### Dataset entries
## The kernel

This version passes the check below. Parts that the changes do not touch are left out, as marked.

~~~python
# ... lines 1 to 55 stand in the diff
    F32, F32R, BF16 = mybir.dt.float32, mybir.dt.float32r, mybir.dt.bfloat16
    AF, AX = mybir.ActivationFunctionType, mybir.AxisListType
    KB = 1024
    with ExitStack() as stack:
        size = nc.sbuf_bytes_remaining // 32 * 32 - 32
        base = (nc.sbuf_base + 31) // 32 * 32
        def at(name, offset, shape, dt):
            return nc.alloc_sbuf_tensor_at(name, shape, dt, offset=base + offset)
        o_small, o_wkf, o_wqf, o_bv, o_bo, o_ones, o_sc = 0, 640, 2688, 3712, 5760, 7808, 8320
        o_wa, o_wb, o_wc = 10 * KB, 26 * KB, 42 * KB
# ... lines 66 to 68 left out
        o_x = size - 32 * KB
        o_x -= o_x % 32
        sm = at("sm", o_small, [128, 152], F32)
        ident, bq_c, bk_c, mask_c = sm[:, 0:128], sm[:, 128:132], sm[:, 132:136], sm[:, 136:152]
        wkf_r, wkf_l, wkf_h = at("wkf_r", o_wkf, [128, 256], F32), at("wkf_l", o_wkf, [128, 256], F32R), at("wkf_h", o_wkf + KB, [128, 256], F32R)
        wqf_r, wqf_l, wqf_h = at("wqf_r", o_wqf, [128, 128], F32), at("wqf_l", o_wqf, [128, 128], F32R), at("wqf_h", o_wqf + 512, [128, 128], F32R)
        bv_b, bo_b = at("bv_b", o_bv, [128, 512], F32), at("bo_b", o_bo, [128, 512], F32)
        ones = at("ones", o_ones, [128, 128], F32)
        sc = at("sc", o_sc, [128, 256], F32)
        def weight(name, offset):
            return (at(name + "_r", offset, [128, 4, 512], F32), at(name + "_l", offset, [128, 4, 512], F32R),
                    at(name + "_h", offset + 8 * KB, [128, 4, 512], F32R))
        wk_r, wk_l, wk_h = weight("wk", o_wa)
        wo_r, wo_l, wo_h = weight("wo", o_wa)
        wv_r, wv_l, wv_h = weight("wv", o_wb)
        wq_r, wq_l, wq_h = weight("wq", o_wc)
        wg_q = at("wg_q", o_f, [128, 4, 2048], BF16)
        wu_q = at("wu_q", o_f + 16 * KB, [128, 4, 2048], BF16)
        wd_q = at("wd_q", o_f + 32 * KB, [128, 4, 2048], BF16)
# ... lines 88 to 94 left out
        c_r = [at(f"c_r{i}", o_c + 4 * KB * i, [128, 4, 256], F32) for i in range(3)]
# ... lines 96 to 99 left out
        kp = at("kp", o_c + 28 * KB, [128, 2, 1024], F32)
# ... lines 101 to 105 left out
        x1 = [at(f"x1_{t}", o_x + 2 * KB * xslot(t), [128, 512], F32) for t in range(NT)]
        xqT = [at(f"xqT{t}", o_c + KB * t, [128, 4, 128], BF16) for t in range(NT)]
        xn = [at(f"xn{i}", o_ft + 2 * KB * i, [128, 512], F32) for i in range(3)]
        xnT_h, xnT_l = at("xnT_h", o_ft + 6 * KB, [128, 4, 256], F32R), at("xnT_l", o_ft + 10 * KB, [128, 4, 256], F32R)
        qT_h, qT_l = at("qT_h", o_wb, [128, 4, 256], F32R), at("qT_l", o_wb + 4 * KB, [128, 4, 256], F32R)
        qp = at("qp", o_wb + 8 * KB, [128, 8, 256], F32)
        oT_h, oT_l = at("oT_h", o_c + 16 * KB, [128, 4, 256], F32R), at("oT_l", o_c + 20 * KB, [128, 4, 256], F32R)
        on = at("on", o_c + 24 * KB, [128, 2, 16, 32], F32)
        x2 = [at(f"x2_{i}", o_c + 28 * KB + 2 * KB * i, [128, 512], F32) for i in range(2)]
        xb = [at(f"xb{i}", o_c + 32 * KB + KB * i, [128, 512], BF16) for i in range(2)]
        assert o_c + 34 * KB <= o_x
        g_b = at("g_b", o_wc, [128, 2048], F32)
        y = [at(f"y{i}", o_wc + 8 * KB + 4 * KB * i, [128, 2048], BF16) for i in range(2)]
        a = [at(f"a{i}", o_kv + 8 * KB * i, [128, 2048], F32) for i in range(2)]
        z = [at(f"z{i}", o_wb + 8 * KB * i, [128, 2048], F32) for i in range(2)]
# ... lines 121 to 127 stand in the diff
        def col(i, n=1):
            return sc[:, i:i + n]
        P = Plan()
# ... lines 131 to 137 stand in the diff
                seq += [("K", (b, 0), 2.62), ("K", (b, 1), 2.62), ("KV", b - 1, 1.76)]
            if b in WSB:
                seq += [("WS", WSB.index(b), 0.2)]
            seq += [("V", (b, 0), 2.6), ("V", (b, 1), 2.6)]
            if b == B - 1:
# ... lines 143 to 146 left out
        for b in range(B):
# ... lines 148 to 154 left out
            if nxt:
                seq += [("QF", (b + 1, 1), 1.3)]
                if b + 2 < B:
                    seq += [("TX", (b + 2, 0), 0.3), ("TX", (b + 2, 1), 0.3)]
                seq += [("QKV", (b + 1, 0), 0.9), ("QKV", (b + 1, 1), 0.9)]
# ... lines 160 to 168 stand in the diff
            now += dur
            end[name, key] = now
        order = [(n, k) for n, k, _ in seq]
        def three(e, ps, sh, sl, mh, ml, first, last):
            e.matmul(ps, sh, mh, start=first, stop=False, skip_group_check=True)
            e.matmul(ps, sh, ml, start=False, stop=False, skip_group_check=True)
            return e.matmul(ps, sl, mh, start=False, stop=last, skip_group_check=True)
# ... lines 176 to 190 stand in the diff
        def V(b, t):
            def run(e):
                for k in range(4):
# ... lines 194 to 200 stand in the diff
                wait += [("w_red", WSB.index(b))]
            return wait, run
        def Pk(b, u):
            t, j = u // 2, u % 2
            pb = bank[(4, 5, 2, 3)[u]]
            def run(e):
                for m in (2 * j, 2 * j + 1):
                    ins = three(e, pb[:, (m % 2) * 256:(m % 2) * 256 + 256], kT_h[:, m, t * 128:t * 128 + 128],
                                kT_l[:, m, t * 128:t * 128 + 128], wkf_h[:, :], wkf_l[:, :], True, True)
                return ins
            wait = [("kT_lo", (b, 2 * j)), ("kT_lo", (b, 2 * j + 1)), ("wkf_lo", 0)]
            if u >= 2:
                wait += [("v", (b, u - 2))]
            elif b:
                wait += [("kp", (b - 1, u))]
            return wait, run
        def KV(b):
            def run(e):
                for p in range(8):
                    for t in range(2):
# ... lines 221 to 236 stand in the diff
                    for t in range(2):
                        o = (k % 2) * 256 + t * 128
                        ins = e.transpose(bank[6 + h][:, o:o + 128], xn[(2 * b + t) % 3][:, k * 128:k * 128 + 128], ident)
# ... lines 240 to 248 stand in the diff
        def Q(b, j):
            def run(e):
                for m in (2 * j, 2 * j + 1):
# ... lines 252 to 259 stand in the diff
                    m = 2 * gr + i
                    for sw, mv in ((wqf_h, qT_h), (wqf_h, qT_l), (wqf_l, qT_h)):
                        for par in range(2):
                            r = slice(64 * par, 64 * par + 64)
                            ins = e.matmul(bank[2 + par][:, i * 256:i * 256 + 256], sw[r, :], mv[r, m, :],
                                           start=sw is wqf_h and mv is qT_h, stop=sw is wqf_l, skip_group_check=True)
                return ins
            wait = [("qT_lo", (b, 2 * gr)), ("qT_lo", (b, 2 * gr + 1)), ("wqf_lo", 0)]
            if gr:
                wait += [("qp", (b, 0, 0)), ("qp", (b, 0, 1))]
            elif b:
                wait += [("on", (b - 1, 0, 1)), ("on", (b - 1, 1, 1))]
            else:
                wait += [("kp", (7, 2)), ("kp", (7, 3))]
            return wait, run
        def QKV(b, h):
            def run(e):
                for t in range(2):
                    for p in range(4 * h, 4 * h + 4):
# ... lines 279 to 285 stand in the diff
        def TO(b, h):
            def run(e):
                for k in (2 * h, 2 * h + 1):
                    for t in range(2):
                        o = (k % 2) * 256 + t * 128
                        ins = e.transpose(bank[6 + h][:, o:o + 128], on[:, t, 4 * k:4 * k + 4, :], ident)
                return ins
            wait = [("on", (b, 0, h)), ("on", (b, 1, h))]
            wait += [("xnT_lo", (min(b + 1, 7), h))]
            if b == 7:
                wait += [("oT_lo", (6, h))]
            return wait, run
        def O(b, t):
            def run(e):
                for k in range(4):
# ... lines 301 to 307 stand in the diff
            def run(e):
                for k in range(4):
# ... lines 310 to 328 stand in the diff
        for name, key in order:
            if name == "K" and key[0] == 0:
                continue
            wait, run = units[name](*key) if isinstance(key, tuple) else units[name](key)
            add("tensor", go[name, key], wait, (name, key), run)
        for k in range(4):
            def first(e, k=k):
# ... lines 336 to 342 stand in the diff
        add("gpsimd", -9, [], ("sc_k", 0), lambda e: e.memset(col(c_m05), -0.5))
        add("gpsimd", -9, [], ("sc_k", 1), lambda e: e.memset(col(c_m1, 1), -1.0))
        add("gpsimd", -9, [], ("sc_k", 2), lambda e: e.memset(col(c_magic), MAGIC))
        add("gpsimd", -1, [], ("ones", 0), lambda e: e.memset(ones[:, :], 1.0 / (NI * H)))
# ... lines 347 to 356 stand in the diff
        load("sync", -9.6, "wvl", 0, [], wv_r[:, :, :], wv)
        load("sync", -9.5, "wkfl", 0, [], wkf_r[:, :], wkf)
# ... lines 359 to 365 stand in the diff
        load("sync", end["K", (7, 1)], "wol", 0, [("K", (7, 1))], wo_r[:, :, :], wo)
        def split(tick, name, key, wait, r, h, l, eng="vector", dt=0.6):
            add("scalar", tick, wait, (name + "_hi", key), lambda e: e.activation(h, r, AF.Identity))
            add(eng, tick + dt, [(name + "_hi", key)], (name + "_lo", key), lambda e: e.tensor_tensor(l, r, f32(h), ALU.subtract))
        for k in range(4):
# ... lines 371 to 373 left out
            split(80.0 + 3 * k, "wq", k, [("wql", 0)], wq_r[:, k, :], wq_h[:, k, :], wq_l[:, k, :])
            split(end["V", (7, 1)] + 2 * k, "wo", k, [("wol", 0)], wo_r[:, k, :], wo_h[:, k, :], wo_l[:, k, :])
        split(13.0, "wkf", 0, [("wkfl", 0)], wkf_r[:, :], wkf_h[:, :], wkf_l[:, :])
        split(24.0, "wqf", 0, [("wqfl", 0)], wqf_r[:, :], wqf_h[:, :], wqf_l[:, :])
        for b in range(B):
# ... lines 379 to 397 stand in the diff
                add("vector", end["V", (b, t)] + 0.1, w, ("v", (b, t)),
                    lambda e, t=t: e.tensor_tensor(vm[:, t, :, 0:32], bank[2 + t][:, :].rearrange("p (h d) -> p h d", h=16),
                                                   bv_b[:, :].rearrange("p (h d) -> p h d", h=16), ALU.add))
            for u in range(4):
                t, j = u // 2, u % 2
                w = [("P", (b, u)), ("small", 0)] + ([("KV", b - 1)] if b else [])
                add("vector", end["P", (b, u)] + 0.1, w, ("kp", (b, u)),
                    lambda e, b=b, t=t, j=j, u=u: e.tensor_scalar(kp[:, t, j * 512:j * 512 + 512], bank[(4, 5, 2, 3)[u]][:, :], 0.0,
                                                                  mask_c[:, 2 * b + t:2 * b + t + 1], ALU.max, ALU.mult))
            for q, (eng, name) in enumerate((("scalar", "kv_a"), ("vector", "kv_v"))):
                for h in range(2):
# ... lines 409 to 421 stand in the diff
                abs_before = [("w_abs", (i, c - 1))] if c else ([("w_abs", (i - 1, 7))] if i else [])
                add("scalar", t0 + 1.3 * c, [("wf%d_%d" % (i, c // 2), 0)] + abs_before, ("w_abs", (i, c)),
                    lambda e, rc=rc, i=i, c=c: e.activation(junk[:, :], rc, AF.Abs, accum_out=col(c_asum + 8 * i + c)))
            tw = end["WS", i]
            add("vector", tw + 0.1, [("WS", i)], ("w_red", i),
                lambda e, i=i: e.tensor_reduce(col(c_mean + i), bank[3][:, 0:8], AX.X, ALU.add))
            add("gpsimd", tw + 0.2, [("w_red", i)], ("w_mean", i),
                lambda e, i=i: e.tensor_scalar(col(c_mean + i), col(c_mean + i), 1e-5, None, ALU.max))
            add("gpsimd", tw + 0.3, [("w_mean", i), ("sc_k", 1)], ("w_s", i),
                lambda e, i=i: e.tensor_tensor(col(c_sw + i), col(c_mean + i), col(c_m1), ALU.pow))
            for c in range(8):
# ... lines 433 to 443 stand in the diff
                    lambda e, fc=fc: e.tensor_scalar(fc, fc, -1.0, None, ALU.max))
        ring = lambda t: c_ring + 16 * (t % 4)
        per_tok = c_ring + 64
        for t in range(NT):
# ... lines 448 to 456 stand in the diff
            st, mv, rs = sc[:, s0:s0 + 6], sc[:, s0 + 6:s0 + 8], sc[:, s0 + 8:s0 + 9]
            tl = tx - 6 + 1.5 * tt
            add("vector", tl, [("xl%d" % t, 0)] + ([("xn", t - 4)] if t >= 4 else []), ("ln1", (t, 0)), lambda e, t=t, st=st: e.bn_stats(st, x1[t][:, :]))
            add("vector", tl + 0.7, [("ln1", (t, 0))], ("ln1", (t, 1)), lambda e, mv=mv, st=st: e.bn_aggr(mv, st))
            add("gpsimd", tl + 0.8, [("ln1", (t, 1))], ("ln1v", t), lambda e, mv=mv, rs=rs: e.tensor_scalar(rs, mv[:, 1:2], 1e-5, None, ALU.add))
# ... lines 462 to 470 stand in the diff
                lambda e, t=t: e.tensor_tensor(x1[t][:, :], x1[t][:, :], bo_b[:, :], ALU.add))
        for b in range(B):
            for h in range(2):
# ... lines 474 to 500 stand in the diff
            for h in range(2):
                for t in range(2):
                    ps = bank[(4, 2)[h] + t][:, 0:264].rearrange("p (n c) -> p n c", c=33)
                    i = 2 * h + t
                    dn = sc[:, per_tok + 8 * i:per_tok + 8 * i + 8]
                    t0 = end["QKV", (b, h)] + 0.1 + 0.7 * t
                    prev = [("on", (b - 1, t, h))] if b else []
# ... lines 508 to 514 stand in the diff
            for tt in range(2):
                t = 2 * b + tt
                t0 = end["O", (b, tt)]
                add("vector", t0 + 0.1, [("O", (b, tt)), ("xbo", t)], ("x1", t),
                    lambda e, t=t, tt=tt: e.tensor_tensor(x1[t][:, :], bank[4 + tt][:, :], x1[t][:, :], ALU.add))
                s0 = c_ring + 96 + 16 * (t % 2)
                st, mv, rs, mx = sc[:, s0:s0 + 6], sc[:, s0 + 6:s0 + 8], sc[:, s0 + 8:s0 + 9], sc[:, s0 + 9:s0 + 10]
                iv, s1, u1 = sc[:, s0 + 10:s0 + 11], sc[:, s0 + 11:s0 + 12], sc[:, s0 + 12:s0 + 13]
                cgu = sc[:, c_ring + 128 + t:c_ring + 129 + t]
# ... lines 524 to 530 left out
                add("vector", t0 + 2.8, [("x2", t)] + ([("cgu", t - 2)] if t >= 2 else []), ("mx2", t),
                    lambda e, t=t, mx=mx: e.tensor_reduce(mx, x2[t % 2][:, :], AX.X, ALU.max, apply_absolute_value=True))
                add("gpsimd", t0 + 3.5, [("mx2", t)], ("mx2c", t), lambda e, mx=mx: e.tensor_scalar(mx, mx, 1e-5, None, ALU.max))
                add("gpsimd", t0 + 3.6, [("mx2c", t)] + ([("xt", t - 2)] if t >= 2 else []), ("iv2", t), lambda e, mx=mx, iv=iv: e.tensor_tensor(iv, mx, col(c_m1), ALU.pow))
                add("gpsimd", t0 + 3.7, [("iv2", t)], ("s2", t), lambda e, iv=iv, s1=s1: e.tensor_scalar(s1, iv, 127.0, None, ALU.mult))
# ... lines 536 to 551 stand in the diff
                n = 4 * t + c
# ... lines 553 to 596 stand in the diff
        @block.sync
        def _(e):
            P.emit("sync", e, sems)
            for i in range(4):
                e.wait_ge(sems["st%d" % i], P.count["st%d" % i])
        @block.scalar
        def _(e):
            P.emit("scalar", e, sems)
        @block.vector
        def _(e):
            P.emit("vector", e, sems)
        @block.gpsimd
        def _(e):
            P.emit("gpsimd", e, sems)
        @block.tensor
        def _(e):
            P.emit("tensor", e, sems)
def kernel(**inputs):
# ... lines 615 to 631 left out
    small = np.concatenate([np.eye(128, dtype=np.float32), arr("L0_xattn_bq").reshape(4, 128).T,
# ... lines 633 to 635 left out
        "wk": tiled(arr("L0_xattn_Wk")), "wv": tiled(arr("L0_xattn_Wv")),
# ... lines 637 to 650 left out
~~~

### TASK OBJECTIVE
Identify the lines above that contain the word "False", then copy them.

### REPLY
            e.matmul(ps, sh, mh, start=first, stop=False, skip_group_check=True)
            e.matmul(ps, sh, ml, start=False, stop=False, skip_group_check=True)
            return e.matmul(ps, sl, mh, start=False, stop=last, skip_group_check=True)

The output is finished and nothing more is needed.